On 8/11/10 9:17 PM, Garrett Smith wrote:
On 8/11/10, Boris Zbarsky<[email protected]> wrote:
On 8/11/10 11:48 AM, Boris Zbarsky wrote:
javascript:var start = new Date(); function f(n) { for (var k =
n.firstChild; k; k = n.nextSibling) f(k); } f(document); alert(new
Date() - start)
Er, that had a typo. The correct script is:
javascript:var start = new Date(); function f(n) { for (var k =
n.firstChild; k; k = k.nextSibling) f(k); } f(document); alert(new
Date() - start);
My result is 1012
In what browser? Firefox 3.6? (And presumably on reasonably slow
hardware, if so.)
If so, really do try 4.0 beta. It's a good bit faster.
It's also highly contrived example. When you start doing any DOM
manipluation, particularly appending or removing nodes, you're going
to notice a lot larger times.
Well, sure, but you also won't be walking the entire DOM in JS like
this. The HTML5 spec scripts sure don't, last I checked.

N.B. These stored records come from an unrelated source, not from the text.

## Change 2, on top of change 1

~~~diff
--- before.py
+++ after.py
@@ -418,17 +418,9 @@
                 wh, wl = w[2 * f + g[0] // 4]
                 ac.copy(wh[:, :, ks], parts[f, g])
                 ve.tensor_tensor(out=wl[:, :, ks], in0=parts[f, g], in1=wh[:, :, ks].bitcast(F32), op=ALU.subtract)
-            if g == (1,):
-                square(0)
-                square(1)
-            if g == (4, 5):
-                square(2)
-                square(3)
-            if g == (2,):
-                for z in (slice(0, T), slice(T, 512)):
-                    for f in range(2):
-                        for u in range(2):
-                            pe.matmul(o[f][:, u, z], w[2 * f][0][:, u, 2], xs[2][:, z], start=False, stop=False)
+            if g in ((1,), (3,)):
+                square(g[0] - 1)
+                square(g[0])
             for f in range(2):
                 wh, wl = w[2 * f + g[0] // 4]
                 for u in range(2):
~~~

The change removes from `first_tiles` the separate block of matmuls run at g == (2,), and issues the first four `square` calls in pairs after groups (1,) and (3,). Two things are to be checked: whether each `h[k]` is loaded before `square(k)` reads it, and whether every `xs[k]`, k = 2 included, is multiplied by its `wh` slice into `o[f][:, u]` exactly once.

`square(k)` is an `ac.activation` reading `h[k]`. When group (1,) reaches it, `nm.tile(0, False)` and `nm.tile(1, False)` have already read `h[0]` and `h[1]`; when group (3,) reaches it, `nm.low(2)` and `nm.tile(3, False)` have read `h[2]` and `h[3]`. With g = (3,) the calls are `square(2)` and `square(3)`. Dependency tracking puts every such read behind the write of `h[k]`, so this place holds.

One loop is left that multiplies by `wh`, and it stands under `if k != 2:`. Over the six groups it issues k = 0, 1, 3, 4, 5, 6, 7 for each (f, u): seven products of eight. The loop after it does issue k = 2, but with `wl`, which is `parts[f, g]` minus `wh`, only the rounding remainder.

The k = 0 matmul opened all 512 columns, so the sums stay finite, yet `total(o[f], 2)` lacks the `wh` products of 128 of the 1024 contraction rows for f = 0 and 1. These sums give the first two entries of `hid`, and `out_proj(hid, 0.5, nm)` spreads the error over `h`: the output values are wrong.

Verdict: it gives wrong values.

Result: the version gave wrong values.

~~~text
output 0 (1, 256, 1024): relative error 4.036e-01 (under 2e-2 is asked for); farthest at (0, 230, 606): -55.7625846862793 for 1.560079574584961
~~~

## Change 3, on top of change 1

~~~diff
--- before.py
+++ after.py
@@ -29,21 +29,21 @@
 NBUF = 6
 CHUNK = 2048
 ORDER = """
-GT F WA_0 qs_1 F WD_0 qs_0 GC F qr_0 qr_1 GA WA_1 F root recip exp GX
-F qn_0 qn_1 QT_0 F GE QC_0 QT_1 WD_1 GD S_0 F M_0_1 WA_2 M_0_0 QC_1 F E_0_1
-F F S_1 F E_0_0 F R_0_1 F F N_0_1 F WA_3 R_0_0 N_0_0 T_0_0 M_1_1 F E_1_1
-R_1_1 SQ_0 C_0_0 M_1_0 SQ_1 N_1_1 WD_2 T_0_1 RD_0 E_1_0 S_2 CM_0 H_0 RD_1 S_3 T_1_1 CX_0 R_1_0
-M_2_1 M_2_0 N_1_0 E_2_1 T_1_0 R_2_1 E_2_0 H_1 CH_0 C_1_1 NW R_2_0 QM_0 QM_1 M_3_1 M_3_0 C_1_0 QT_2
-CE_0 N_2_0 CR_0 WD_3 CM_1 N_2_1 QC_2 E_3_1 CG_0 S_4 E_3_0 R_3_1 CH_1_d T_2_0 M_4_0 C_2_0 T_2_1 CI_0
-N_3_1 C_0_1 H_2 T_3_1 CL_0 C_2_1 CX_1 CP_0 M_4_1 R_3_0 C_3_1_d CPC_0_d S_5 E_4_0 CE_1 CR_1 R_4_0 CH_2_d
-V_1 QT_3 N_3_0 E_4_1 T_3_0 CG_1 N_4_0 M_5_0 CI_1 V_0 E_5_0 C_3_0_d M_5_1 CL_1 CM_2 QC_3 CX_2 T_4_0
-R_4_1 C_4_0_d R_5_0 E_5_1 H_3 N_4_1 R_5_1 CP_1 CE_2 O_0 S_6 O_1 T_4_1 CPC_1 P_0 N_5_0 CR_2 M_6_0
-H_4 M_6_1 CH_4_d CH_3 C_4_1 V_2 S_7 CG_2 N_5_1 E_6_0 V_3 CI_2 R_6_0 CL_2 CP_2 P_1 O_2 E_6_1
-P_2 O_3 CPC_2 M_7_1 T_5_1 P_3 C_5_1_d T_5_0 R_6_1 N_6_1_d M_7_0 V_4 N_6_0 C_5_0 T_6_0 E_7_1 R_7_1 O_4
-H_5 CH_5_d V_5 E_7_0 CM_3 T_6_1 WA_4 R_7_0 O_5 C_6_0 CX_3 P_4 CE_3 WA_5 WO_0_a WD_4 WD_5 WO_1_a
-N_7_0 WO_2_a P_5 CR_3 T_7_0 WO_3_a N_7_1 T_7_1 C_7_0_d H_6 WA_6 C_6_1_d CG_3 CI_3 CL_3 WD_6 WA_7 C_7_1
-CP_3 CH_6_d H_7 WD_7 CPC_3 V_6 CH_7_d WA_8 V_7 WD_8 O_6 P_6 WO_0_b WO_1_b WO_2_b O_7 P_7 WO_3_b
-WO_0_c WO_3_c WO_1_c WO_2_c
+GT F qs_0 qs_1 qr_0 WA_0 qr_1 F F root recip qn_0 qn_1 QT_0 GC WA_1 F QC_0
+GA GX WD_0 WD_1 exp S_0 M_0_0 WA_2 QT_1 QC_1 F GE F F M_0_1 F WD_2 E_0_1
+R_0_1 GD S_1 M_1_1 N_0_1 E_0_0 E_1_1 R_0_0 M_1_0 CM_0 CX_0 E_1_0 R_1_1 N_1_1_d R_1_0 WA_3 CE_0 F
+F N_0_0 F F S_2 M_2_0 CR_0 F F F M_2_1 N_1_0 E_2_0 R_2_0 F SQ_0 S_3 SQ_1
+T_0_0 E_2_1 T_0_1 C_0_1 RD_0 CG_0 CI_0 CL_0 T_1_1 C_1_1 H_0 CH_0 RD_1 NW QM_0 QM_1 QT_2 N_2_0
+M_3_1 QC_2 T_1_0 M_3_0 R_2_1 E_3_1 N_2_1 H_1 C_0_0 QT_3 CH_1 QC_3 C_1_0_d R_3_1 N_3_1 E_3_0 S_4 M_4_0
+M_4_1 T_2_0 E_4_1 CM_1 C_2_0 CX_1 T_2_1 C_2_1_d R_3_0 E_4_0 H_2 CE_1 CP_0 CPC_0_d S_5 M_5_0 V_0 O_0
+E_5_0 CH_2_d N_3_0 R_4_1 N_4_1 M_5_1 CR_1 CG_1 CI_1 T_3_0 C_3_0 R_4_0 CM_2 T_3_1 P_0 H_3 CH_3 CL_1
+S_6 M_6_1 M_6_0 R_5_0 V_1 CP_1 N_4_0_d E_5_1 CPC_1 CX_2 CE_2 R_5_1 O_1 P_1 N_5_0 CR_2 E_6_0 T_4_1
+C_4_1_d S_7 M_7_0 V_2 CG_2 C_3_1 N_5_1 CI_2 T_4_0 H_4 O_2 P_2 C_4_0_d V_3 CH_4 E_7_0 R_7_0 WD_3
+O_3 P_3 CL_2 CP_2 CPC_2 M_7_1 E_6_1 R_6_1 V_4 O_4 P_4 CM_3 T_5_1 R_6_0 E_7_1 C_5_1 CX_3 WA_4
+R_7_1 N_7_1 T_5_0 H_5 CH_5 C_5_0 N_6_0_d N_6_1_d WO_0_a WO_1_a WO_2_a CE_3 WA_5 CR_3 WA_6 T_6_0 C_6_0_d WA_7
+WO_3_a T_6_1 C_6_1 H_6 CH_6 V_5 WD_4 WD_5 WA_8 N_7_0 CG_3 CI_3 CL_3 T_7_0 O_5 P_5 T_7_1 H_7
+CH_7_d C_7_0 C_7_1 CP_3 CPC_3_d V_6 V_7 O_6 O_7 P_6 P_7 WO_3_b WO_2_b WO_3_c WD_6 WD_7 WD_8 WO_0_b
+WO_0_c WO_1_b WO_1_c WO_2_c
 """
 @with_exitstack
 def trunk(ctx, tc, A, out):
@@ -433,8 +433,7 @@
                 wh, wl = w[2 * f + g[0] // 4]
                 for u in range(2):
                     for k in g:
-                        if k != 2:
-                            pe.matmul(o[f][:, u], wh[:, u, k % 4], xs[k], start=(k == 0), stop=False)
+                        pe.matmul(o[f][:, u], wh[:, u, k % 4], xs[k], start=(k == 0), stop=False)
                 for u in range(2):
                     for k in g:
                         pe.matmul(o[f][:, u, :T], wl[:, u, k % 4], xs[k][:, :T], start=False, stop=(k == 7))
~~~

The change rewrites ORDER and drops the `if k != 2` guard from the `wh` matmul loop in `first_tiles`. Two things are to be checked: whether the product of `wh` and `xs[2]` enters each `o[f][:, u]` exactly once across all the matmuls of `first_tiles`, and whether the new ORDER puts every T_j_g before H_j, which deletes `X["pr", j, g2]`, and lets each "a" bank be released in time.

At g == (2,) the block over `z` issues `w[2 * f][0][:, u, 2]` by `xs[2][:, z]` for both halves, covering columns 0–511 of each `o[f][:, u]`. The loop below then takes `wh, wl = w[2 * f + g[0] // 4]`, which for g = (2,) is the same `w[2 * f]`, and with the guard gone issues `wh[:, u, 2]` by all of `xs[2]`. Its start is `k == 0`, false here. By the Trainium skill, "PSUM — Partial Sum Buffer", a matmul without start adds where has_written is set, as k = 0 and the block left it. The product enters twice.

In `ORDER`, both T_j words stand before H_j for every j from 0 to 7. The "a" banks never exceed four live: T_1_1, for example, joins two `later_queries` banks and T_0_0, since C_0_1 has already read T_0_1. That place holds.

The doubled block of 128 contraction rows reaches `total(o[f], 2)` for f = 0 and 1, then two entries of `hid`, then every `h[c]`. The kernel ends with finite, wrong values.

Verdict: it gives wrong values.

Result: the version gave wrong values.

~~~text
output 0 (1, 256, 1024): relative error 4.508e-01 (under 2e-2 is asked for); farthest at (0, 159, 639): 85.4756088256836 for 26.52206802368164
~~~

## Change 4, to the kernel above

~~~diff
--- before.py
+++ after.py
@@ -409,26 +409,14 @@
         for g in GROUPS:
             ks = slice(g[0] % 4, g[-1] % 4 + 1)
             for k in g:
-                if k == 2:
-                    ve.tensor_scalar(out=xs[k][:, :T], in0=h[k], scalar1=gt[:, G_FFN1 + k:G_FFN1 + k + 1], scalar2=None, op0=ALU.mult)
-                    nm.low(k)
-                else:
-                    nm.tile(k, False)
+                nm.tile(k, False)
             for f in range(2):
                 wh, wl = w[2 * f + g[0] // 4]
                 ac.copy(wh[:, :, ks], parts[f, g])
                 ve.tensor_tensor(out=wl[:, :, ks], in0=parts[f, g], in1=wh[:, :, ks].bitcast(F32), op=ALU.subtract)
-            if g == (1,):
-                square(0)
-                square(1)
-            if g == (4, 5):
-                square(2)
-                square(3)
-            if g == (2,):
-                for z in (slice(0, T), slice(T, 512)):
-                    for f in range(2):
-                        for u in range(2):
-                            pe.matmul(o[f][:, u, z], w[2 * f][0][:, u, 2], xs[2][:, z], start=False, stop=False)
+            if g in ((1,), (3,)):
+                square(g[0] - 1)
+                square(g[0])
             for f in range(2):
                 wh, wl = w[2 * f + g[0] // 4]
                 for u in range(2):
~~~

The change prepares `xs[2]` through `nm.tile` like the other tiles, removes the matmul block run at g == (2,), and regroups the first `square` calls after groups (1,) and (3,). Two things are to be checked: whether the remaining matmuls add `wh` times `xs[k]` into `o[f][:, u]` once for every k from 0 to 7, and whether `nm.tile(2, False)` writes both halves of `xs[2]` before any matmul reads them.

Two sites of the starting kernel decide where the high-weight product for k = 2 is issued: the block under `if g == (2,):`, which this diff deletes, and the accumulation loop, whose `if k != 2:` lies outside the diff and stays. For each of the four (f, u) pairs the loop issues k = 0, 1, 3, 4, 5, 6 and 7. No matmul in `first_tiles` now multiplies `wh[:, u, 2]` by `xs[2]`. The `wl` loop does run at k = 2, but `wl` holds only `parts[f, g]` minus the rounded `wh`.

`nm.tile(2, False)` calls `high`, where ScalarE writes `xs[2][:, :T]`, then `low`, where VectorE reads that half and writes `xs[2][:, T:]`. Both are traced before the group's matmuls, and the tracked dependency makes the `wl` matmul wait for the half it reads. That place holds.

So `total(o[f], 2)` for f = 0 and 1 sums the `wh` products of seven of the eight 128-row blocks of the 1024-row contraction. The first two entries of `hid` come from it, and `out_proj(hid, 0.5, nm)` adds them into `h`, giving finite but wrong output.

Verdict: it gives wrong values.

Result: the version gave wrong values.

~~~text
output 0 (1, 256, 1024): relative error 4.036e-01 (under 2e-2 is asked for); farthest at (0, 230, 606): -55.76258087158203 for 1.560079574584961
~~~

Now the numbers are slightly larger; on the order of 230ms to 350ms.
Barely above human lag-perception. This is on a several-years-old
laptop as hardware.
How do figure that's barely above human lag perception?
The commonly accepted figure for when things start to feel laggy in UI
terms is 200ms. If someone clicks and nothing happens for more than
200ms then they perceive the response as slow. Otherwise they generally
perceive it as "pretty much instant".